Description 1. (i) planform morphology of large rivers are often dominated by sinuous, km-wide, thalwegs; (ii) the thalweg controls the direction of primary flow with only localized, curvature-driven, secondary flow circulation - unlike many smaller rivers; (iii) stable vegetated bars are constructed by the accretion of mobile compound bars onto older immobile/eroded forms - but mobile sand bars are rare, unlike in many smaller braided rivers.

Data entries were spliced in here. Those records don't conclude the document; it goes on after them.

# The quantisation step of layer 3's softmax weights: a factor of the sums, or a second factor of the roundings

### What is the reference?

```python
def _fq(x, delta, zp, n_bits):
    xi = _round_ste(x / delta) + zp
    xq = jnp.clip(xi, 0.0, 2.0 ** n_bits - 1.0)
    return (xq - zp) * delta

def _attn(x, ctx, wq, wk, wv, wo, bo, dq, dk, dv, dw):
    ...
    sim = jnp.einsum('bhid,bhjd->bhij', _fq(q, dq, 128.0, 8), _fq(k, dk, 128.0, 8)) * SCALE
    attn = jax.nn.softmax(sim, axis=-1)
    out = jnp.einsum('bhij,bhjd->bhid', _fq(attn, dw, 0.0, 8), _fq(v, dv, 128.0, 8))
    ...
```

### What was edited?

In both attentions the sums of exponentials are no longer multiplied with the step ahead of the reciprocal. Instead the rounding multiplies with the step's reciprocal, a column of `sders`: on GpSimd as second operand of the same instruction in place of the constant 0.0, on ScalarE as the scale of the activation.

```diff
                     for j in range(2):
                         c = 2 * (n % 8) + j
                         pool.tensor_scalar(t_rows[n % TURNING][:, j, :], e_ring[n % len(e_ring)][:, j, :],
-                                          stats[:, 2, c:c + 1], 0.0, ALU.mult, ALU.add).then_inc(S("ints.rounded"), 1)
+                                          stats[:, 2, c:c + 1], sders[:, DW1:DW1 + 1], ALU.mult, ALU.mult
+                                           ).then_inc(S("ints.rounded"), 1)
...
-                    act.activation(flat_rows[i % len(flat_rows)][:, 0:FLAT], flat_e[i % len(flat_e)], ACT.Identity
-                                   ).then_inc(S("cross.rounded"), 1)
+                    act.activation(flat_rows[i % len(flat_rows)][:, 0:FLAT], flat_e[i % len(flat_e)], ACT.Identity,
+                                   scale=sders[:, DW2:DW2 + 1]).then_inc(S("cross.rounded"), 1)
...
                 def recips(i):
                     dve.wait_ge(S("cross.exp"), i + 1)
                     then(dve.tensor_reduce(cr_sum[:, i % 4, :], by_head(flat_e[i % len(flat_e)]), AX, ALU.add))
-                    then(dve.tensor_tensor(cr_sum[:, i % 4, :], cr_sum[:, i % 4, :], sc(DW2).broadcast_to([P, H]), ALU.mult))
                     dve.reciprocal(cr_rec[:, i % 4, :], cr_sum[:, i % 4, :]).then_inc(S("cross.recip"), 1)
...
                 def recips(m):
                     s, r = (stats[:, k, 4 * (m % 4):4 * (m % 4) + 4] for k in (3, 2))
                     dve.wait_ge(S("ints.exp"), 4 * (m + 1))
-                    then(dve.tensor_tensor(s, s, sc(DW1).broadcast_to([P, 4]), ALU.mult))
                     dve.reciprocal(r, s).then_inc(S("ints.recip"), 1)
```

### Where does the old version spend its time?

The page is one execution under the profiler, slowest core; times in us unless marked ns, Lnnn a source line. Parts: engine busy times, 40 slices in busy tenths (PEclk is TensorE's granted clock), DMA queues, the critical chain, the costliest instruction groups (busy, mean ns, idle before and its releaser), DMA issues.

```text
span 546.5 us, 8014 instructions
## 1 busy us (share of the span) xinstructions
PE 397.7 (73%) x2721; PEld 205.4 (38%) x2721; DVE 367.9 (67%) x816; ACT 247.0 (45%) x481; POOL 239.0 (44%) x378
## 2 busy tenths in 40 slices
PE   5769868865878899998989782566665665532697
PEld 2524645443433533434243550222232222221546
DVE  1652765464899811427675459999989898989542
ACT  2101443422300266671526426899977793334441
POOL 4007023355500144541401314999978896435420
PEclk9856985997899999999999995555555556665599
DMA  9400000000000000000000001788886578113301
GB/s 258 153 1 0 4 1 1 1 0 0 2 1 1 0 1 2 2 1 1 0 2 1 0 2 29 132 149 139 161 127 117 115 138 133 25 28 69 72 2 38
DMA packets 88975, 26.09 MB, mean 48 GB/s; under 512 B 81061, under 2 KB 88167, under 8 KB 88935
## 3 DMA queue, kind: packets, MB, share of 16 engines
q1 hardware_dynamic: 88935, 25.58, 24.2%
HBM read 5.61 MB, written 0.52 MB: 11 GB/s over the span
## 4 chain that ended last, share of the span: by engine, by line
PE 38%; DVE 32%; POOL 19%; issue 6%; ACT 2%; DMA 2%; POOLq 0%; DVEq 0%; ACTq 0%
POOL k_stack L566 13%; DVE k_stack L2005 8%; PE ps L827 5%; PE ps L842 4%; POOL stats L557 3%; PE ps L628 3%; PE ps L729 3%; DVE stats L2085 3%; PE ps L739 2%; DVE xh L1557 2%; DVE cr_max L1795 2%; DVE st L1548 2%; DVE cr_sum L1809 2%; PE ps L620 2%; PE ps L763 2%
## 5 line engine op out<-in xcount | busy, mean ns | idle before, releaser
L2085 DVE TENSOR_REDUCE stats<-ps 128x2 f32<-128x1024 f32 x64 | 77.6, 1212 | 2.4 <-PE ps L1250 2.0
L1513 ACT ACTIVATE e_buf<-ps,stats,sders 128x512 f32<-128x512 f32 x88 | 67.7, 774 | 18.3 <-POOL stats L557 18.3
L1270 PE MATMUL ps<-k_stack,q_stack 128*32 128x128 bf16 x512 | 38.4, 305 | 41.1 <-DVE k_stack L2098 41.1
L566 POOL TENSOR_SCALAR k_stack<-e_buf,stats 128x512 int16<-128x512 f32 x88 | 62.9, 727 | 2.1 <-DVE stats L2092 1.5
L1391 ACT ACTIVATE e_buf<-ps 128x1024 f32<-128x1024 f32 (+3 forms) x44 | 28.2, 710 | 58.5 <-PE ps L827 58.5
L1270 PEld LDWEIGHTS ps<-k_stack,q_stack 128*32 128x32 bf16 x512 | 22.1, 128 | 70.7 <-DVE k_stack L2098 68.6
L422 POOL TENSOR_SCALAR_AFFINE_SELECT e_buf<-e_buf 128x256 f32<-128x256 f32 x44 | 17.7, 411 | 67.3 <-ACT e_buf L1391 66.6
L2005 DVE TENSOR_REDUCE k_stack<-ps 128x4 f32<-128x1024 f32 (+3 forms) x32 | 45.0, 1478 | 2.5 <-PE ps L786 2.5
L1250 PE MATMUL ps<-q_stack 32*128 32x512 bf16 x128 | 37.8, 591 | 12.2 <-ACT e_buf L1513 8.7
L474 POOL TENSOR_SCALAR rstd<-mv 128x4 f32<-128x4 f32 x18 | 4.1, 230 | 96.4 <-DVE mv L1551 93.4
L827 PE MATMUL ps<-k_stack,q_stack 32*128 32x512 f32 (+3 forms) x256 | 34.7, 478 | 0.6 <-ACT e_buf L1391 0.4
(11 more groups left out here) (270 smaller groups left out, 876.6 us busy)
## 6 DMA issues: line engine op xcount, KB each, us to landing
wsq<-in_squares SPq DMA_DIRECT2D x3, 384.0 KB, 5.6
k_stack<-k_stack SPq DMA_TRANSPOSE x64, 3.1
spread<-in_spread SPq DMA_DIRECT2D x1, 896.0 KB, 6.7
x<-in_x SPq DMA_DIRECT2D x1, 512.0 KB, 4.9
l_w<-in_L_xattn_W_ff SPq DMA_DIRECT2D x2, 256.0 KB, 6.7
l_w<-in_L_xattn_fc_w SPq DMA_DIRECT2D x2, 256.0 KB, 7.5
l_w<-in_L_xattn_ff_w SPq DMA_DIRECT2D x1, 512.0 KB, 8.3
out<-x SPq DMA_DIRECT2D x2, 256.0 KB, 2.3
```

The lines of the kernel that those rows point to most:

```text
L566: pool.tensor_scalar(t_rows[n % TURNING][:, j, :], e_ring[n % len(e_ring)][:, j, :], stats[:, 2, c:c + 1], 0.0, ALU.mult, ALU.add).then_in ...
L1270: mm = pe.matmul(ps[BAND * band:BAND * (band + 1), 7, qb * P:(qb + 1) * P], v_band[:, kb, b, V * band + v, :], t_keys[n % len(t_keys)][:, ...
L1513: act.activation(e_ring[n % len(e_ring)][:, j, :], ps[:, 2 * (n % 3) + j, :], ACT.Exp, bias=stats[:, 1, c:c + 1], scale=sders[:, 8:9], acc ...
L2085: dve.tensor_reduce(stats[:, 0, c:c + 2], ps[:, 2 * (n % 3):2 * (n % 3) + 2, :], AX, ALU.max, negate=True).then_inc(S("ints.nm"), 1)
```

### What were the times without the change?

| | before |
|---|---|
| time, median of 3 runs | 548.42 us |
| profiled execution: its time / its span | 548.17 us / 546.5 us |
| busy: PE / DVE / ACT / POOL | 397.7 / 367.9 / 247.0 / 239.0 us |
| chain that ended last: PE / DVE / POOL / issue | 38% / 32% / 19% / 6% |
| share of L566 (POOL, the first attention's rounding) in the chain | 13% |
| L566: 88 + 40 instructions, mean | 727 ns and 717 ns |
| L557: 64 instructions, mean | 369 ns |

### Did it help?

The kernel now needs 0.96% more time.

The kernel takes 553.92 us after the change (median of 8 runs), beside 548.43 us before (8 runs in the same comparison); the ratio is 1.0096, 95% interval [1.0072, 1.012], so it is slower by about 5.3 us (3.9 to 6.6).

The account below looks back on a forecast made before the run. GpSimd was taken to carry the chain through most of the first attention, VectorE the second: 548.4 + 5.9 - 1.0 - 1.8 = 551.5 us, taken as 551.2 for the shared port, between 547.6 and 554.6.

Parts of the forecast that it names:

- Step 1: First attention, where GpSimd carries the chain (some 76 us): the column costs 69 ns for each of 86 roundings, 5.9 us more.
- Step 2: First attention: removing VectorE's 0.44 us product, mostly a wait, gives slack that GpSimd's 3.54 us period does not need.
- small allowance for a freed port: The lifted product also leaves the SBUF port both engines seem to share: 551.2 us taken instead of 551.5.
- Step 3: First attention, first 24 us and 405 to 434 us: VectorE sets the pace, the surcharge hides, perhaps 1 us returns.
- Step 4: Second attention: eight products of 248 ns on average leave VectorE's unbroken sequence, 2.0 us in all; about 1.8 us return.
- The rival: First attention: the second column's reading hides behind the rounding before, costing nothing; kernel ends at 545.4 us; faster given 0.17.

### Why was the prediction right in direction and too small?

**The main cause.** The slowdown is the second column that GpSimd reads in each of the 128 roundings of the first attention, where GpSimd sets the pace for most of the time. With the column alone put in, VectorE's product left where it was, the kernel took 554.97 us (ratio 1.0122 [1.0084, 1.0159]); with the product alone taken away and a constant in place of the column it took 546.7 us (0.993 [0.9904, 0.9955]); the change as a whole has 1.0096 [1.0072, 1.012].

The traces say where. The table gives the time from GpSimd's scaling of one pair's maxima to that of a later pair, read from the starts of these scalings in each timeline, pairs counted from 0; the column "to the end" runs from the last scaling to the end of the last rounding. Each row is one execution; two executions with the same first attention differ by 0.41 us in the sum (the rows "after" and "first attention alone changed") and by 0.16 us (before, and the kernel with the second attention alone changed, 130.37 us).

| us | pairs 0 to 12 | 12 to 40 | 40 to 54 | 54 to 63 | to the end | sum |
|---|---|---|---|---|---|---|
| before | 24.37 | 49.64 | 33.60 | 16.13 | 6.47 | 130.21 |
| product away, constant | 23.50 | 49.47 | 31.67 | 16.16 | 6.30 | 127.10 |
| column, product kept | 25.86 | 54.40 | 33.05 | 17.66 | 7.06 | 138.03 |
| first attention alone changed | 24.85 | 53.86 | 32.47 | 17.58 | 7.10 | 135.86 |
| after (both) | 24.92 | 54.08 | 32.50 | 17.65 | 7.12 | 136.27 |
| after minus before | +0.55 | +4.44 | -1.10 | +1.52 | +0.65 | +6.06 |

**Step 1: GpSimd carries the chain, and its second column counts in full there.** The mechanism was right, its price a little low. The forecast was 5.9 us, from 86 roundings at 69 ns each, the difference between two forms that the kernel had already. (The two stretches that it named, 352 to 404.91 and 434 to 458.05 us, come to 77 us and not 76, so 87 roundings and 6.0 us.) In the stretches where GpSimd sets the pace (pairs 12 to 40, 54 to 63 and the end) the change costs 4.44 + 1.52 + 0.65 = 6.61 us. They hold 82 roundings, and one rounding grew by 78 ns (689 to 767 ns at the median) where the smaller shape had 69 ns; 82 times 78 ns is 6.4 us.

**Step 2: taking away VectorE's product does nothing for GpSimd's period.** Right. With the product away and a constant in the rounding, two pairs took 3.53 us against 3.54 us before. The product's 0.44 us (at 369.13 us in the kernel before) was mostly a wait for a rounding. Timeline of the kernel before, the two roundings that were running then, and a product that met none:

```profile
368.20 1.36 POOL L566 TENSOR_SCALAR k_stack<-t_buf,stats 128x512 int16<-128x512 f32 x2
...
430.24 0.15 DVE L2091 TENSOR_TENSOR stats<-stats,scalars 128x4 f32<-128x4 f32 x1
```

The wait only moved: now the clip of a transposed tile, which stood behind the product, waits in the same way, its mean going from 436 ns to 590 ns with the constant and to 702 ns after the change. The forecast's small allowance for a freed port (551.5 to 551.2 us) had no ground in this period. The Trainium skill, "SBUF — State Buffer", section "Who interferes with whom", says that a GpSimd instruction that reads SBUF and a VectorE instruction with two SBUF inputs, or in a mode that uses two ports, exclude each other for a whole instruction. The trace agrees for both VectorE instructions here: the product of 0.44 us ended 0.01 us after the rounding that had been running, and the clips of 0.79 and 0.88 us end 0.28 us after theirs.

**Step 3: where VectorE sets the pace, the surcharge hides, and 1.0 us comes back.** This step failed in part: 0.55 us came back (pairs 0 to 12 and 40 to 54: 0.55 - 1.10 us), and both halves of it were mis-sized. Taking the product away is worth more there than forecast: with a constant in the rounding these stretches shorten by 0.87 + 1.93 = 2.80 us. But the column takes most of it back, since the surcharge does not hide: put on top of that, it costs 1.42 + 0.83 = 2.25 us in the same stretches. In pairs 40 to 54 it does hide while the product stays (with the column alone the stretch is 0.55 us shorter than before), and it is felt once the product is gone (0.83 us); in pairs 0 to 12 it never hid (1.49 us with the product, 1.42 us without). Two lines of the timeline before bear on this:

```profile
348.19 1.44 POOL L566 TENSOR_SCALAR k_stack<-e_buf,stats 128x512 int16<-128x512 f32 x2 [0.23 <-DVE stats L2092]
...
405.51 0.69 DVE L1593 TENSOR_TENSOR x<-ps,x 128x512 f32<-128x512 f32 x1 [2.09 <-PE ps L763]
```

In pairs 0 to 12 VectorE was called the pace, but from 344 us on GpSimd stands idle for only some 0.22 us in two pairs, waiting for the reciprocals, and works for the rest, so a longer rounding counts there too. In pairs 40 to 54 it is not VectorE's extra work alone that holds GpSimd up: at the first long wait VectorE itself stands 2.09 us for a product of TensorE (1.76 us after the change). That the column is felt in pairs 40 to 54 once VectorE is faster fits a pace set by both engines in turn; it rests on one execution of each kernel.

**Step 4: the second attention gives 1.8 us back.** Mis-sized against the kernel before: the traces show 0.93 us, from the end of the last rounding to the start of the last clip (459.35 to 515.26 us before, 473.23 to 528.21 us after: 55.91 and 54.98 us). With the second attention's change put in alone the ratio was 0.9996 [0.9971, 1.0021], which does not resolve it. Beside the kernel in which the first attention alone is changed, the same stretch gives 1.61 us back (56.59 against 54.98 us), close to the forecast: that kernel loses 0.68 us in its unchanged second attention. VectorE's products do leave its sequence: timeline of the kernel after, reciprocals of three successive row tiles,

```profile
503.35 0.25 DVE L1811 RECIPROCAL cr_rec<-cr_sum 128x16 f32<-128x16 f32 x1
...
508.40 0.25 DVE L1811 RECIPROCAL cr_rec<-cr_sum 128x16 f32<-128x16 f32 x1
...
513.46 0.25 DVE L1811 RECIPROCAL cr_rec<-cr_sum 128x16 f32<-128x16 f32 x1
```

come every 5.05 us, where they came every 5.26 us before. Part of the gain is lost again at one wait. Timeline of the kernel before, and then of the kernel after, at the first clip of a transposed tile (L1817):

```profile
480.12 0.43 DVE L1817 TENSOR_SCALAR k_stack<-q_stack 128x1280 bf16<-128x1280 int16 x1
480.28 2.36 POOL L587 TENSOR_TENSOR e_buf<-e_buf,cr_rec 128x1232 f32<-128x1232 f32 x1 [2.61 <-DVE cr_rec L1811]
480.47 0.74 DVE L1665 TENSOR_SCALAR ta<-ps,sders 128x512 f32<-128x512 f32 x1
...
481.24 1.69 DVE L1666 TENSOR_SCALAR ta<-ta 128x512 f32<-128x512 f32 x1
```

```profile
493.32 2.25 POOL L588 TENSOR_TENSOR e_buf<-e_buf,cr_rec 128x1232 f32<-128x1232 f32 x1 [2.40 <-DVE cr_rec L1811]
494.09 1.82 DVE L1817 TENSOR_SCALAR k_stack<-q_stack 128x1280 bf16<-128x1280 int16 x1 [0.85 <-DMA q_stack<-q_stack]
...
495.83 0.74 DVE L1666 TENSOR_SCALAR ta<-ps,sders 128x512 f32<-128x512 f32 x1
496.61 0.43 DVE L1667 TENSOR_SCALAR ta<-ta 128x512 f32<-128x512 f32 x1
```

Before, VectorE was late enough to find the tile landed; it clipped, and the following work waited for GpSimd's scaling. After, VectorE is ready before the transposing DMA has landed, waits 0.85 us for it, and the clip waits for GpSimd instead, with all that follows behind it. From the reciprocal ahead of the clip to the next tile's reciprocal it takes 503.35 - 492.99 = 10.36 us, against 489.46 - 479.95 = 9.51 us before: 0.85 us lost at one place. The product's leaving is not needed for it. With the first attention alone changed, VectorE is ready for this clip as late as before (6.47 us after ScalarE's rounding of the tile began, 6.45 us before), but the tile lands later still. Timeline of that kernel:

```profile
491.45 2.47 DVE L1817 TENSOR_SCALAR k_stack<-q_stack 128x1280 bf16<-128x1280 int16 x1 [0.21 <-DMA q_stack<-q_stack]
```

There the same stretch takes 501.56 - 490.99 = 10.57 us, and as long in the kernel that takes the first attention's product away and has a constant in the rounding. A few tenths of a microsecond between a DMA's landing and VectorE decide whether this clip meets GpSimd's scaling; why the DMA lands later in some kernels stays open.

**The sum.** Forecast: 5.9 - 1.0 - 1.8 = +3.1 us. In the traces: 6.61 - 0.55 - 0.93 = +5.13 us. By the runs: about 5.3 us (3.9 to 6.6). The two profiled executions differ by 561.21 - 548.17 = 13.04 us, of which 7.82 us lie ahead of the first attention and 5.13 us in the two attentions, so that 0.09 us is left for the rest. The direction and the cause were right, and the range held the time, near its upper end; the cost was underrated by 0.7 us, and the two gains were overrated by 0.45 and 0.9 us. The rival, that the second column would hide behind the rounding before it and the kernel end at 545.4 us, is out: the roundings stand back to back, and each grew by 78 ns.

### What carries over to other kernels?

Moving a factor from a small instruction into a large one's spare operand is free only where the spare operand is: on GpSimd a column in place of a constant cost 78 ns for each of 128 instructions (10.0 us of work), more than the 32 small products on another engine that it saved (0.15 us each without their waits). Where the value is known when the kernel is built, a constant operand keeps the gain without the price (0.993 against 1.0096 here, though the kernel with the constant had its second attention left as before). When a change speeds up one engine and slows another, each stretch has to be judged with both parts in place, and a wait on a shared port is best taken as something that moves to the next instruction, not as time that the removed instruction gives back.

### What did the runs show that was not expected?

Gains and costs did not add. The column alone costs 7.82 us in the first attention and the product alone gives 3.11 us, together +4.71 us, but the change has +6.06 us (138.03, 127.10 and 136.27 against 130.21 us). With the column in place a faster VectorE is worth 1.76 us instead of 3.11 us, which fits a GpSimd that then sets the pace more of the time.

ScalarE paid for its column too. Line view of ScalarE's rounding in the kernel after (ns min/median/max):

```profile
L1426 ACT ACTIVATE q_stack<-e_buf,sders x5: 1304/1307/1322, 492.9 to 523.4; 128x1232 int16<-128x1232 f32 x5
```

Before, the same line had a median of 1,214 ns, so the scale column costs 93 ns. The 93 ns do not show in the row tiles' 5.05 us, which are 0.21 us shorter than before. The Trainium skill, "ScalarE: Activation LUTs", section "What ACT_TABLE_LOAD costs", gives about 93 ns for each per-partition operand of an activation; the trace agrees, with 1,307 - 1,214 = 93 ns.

2. Large rivers have four principal facies. Key results include: (i) large bars in sandy bed material commonly comprise thick (up to 12 m) cross-sets (up to 72%) with reactivation surfaces caused by episodic accretion - though their locations are spatially limited; (ii) when finer sediment enters the Paraná (from the Paraguay tributary), up to 40% of the deposits comprise small-scale ripple cross-sets - & thus, large river deposits are not necessarily made up of large-scale structures.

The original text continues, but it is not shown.